Data entries
++++++++

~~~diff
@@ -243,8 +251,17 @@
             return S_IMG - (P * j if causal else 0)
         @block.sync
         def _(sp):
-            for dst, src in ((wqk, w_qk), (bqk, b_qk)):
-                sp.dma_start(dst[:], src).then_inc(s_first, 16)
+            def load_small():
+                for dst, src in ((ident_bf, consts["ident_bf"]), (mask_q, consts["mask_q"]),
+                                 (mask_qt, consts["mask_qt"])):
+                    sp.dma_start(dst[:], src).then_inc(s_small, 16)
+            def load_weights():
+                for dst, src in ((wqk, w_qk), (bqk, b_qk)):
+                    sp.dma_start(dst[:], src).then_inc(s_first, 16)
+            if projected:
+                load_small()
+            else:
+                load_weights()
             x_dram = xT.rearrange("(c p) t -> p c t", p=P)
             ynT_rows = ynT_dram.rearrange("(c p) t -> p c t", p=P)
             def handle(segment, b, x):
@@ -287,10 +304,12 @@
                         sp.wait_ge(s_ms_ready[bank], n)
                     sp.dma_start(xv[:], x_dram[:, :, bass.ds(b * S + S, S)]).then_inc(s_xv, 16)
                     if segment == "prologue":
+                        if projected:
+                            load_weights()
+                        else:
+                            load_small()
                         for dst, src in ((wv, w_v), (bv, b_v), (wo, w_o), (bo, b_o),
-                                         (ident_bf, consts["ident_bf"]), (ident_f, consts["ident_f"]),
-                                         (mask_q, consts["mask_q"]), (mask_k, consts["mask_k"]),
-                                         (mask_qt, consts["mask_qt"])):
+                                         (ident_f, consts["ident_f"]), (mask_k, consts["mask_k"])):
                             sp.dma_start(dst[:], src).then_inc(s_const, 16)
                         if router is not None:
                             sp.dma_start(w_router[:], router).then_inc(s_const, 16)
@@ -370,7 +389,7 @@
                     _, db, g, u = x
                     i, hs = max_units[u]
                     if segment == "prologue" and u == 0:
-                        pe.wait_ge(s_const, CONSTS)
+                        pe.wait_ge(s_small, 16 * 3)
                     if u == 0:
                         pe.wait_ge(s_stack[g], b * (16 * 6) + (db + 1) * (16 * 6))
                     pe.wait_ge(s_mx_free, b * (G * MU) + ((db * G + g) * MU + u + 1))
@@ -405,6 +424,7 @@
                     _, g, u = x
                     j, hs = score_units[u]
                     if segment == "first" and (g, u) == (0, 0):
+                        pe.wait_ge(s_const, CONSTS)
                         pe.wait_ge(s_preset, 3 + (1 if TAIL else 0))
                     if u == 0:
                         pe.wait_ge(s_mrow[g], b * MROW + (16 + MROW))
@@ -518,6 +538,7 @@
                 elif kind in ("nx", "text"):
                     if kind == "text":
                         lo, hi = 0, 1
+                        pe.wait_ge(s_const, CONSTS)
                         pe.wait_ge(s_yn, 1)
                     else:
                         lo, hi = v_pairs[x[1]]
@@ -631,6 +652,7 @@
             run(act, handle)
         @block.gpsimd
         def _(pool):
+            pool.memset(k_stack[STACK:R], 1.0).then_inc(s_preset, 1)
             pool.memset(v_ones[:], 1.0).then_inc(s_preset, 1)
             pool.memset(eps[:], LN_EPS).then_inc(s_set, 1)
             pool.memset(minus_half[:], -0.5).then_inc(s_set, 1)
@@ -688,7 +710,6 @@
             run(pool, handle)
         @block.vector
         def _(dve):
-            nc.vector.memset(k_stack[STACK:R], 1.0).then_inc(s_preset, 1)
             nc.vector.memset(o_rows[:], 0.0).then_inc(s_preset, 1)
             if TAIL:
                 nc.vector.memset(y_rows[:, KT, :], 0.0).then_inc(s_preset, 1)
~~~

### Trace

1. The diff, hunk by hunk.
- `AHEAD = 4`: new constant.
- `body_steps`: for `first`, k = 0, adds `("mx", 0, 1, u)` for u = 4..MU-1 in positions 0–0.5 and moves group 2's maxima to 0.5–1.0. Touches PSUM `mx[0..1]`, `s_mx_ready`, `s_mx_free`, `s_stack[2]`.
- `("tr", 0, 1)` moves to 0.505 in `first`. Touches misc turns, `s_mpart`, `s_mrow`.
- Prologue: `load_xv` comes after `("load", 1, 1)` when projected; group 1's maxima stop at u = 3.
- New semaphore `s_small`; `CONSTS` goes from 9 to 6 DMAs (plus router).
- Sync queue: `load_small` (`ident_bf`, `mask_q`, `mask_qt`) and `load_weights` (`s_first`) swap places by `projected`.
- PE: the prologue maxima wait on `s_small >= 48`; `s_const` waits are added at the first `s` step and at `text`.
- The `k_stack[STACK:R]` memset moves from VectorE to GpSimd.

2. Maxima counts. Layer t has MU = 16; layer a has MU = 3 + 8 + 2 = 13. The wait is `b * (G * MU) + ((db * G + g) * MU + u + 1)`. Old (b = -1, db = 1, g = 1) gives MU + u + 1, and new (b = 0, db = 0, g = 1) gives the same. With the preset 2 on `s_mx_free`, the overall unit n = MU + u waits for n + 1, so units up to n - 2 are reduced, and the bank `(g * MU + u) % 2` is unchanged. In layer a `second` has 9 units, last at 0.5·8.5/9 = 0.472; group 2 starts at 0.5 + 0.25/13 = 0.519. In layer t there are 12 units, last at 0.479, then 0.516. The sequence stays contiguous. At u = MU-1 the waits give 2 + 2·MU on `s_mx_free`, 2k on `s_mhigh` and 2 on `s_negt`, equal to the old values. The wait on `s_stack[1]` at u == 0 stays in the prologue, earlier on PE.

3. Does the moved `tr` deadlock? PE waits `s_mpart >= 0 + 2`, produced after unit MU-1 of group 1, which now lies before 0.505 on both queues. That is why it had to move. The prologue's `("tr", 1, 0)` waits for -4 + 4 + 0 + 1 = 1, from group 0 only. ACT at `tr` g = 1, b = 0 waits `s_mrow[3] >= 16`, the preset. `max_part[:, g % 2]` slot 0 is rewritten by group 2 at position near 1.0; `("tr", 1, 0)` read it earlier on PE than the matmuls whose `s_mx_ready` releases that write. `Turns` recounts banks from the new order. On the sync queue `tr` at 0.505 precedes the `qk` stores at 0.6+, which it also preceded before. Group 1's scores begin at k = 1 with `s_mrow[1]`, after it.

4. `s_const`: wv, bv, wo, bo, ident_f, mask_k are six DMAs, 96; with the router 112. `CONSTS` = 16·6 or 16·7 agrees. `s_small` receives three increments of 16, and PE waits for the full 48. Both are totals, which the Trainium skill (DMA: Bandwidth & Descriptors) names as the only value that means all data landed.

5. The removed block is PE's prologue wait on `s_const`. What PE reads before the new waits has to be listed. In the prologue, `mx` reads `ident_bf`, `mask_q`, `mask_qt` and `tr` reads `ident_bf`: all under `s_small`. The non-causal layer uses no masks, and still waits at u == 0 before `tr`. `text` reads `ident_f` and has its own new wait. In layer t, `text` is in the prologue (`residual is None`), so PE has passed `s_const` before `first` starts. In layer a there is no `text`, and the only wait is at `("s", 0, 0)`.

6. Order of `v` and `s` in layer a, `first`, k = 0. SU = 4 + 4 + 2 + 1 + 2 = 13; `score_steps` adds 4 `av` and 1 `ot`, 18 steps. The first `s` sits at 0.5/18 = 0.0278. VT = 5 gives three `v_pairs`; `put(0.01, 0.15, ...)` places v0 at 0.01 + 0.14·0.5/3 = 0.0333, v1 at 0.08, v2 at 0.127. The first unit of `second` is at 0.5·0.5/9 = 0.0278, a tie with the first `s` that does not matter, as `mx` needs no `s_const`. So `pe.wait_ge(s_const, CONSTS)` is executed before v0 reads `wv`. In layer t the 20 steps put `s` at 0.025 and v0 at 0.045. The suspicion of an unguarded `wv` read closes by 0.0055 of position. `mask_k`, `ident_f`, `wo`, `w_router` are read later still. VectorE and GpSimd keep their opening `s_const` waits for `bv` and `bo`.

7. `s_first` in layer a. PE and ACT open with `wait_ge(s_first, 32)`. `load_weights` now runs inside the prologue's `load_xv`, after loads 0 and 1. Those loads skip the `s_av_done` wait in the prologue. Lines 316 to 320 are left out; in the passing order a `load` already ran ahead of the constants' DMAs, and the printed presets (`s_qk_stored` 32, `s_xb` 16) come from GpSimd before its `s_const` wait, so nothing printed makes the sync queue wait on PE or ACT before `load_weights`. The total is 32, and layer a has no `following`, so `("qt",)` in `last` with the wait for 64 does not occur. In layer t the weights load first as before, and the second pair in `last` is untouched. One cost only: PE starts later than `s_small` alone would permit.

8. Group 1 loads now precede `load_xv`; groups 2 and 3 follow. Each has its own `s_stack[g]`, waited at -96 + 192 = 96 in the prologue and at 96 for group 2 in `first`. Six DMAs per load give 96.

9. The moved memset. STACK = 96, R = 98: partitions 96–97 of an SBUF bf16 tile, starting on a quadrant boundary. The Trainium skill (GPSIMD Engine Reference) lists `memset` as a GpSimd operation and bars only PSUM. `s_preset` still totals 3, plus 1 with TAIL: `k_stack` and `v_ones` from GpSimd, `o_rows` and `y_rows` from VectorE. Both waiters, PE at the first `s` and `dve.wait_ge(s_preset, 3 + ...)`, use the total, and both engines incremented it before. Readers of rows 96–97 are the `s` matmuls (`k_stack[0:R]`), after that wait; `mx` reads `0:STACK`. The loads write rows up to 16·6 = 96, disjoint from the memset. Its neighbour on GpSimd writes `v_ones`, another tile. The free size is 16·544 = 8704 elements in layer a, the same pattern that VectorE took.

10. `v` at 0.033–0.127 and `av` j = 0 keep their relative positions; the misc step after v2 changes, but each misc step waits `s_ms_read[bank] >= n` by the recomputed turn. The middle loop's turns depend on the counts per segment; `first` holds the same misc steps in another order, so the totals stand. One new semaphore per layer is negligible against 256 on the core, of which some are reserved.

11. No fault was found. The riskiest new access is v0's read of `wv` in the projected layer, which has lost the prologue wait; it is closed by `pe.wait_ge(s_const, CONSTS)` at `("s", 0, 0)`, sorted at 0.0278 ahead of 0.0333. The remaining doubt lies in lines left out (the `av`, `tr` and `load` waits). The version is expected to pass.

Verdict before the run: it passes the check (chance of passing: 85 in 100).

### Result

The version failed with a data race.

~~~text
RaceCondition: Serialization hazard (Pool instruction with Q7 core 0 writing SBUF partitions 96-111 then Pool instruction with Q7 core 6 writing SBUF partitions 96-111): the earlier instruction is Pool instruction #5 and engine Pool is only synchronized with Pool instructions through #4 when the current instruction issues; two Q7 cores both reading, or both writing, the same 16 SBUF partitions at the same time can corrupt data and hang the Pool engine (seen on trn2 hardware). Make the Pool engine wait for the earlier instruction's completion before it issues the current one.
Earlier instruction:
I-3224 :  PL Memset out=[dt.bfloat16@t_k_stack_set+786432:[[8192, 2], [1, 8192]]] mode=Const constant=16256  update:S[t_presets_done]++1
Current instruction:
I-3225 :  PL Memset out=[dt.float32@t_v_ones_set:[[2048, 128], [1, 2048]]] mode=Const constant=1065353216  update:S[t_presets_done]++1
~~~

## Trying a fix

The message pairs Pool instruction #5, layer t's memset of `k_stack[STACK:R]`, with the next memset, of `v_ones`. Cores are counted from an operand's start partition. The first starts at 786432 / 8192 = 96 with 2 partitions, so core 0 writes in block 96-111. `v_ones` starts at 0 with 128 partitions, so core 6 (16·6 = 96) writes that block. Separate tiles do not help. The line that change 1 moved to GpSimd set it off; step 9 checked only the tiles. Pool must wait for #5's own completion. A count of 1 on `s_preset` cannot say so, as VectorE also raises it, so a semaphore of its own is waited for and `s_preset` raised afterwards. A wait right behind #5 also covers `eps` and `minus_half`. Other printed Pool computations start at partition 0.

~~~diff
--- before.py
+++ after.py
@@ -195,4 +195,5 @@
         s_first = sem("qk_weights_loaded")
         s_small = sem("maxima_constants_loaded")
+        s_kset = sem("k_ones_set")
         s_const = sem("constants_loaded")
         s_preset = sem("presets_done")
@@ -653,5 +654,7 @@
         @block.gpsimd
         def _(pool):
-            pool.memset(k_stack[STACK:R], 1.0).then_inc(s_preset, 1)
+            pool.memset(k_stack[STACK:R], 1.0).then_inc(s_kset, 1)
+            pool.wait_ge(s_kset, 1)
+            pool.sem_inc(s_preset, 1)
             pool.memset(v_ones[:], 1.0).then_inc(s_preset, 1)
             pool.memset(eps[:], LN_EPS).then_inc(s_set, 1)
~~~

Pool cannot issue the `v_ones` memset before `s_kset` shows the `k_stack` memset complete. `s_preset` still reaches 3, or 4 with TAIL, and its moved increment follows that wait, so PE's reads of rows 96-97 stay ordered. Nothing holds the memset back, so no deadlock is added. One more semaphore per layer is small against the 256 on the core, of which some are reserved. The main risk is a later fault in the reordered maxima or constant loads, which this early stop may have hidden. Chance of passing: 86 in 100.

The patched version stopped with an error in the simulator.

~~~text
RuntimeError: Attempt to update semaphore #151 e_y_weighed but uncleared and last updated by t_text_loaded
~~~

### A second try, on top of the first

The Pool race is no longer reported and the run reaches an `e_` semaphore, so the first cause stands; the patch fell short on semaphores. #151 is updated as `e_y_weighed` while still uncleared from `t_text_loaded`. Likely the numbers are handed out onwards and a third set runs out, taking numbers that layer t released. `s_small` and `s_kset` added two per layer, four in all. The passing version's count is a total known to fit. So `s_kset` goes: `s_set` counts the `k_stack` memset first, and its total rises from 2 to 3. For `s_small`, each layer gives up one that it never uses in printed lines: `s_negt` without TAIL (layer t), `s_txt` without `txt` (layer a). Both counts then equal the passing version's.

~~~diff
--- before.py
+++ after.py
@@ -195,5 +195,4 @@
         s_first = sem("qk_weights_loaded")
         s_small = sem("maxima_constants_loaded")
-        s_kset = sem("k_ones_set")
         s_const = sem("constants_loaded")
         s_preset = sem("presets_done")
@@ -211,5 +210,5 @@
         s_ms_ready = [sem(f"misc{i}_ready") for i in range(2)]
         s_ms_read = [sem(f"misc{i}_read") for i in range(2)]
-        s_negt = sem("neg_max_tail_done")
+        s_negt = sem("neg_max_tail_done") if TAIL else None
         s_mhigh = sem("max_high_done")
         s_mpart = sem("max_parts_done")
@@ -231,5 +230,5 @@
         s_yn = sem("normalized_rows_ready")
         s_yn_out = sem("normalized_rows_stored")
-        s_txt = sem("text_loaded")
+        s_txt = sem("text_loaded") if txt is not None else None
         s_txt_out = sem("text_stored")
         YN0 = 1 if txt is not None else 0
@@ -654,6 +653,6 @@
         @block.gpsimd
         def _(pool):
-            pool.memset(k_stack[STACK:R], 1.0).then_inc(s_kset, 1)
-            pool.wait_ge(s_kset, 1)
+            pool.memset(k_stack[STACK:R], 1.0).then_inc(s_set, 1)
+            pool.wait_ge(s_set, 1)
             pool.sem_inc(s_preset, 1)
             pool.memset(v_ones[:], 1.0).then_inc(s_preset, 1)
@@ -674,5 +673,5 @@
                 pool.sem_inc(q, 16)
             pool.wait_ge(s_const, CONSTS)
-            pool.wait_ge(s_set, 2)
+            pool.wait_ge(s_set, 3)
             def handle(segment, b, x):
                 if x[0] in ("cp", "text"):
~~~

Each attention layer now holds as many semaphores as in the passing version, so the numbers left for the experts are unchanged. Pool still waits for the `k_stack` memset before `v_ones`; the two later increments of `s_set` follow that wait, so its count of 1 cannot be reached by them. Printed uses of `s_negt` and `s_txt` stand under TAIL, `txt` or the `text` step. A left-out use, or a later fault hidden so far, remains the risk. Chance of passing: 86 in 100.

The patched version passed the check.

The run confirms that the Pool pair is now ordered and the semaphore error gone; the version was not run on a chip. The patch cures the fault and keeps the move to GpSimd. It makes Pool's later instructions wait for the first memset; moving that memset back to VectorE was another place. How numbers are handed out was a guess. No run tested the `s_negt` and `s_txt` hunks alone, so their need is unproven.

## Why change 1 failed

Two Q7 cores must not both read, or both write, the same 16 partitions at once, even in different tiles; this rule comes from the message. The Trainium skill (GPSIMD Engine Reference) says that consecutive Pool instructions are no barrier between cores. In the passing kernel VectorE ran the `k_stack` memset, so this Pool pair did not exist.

++++++++

TASK DIRECTIONS: Your answer should consist only of the count of lines in the data that contain "SBUF".

TASK RESPONSE: 2